Even after the sound had faded behind her, it kept playing in her head, repeating over and over. Oh god, she thought to herself. I'm gonna go crazy... Or have I already? She was content to ponder that for a few moments as her feet moved steadily onward mechanically. Her thoughts eventually branched away from that, to dwell upon the fact that she seemed to have been in the city for hours... She just kept going deeper and deeper in... Would it ever thin out? She began to worry about coming to a dead end or a lake. Maybe she should start heading back the way she had come... She wished she could sit down and think about it for a while. But instead she just kept going forward.
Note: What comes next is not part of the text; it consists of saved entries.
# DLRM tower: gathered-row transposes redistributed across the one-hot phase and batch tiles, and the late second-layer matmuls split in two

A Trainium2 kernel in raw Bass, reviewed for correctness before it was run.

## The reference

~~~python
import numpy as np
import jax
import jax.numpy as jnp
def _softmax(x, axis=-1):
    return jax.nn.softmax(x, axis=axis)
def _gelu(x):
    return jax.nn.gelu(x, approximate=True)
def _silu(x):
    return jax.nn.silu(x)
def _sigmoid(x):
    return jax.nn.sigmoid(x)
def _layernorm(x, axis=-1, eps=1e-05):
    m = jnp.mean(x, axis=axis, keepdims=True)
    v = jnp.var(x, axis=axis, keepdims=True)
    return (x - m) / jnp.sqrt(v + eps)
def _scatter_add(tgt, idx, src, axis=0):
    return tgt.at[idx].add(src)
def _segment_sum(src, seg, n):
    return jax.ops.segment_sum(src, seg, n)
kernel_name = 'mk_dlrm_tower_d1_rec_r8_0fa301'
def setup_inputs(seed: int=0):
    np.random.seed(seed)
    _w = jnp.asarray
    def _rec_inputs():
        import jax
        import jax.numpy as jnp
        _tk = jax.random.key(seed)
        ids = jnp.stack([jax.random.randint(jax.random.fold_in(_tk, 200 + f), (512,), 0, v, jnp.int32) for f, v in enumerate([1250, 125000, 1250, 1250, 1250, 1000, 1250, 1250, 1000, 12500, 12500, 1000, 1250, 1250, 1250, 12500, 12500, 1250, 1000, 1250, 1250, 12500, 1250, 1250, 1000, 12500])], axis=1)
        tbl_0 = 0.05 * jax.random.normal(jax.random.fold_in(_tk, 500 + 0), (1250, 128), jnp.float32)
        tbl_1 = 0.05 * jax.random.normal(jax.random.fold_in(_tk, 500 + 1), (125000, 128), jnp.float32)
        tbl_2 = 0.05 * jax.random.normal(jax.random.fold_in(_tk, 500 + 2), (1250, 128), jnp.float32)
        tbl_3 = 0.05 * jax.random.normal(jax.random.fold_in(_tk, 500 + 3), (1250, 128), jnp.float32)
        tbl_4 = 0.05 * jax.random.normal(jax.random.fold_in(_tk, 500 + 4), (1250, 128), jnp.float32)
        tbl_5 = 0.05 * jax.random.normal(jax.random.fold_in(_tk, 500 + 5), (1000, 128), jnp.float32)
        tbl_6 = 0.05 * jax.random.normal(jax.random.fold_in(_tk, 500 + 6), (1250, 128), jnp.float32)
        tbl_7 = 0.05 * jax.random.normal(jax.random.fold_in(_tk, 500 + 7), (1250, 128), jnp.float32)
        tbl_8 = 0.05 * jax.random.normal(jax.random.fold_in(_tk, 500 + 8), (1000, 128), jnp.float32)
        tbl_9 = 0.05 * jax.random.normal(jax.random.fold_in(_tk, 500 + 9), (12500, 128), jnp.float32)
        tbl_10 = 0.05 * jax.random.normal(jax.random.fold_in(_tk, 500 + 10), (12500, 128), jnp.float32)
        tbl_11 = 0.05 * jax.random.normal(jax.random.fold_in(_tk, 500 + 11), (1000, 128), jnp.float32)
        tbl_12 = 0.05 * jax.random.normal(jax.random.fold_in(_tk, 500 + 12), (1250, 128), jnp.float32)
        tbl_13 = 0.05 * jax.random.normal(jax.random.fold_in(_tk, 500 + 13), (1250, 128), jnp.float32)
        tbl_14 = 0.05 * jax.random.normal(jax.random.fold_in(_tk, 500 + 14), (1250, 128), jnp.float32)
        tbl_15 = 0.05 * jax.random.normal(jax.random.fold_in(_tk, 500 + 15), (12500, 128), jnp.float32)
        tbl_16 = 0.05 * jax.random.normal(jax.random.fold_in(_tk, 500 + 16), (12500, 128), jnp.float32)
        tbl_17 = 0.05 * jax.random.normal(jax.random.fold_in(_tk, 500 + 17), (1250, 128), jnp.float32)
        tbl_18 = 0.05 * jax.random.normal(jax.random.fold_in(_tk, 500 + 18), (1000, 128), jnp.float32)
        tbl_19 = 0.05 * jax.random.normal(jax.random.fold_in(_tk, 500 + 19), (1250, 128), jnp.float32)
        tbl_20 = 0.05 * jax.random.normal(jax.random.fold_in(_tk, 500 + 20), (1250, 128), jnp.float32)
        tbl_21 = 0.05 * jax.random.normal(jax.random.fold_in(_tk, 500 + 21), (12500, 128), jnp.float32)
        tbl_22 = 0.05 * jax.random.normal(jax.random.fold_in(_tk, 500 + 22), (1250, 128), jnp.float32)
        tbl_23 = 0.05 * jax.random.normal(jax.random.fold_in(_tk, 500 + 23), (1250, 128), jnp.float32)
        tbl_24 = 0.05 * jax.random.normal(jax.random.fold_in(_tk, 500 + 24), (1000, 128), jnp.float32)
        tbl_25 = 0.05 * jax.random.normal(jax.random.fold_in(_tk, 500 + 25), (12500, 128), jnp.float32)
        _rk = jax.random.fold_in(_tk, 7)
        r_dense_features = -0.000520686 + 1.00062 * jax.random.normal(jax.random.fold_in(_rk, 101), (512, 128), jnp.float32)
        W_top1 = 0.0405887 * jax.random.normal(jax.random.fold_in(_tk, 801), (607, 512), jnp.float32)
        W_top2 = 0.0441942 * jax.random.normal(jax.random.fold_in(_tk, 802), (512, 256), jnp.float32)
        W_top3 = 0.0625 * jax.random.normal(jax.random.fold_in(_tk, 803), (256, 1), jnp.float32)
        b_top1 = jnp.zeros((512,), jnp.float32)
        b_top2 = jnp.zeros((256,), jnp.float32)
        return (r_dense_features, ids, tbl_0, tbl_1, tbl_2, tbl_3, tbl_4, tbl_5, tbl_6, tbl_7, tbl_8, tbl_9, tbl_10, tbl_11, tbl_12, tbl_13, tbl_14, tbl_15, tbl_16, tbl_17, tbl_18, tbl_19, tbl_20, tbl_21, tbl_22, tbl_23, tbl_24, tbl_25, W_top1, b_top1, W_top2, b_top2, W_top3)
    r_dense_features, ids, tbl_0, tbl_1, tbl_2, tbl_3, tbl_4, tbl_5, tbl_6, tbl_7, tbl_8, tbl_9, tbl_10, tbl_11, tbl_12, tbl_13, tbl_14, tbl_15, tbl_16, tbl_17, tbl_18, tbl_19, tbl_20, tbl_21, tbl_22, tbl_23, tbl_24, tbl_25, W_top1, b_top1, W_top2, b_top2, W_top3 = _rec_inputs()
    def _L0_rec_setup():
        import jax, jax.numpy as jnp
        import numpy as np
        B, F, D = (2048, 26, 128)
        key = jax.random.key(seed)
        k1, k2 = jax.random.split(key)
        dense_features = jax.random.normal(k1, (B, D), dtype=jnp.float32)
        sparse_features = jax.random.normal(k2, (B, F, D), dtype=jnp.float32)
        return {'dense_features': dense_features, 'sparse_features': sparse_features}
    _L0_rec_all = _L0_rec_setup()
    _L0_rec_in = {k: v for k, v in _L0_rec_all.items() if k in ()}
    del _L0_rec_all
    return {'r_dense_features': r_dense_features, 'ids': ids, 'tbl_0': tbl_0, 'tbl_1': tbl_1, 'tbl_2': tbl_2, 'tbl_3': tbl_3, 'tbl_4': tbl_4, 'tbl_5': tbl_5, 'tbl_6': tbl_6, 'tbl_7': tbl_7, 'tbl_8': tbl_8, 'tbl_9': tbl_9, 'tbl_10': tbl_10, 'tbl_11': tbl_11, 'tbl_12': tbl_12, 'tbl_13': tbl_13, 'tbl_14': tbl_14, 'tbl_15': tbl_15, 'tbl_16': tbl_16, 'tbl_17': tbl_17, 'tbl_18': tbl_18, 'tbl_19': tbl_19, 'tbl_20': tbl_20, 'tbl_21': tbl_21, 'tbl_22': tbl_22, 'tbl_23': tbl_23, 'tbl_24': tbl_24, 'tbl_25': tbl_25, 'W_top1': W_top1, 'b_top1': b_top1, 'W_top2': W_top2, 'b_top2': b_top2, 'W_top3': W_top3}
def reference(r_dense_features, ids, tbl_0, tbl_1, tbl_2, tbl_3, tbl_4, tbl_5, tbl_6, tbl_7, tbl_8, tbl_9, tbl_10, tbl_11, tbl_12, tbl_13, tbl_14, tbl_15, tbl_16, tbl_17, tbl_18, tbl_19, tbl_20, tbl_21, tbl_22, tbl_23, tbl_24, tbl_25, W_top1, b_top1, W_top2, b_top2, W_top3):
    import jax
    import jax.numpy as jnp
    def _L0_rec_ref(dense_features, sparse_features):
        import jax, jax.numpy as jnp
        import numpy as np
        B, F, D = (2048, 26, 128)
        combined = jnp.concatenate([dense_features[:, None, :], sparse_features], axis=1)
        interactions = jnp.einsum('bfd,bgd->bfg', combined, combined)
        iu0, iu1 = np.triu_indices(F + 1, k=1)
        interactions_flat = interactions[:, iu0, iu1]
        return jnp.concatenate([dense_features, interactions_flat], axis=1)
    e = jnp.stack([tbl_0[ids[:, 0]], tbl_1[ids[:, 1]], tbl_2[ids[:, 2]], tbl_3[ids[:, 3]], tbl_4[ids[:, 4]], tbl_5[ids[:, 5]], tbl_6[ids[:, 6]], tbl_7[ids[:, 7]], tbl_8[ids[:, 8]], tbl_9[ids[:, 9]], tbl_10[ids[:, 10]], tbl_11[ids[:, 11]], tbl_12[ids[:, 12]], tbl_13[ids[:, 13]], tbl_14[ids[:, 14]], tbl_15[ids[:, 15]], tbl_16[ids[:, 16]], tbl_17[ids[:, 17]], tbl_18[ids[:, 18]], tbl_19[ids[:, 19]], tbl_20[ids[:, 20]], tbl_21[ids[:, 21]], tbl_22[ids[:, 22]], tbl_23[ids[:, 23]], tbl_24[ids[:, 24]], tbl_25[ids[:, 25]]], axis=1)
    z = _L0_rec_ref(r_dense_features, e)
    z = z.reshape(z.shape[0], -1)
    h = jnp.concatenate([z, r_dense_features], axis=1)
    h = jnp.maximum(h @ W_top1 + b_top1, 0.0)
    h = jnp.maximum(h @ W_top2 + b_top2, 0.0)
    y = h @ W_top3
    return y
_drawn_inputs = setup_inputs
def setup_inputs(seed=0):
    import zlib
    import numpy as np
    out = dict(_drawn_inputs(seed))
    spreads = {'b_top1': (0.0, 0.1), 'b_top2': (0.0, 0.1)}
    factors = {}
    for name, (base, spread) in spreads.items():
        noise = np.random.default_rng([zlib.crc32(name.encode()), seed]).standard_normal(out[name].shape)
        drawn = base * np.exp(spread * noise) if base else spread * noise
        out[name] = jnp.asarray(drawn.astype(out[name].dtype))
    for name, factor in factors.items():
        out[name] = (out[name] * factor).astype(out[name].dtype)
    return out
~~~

It was what she always seemed to do. Just keep going, no matter what her mind or her heart told her to do. It was easier than thinking, easier than going back, easier to just keep walking. One foot in front of the other, not even thinking about it anymore. Her legs never tired, her eyes never drooped. No night, no sleep. No need to worry about a safe place to spend the night. Just keep walking, just keep walking.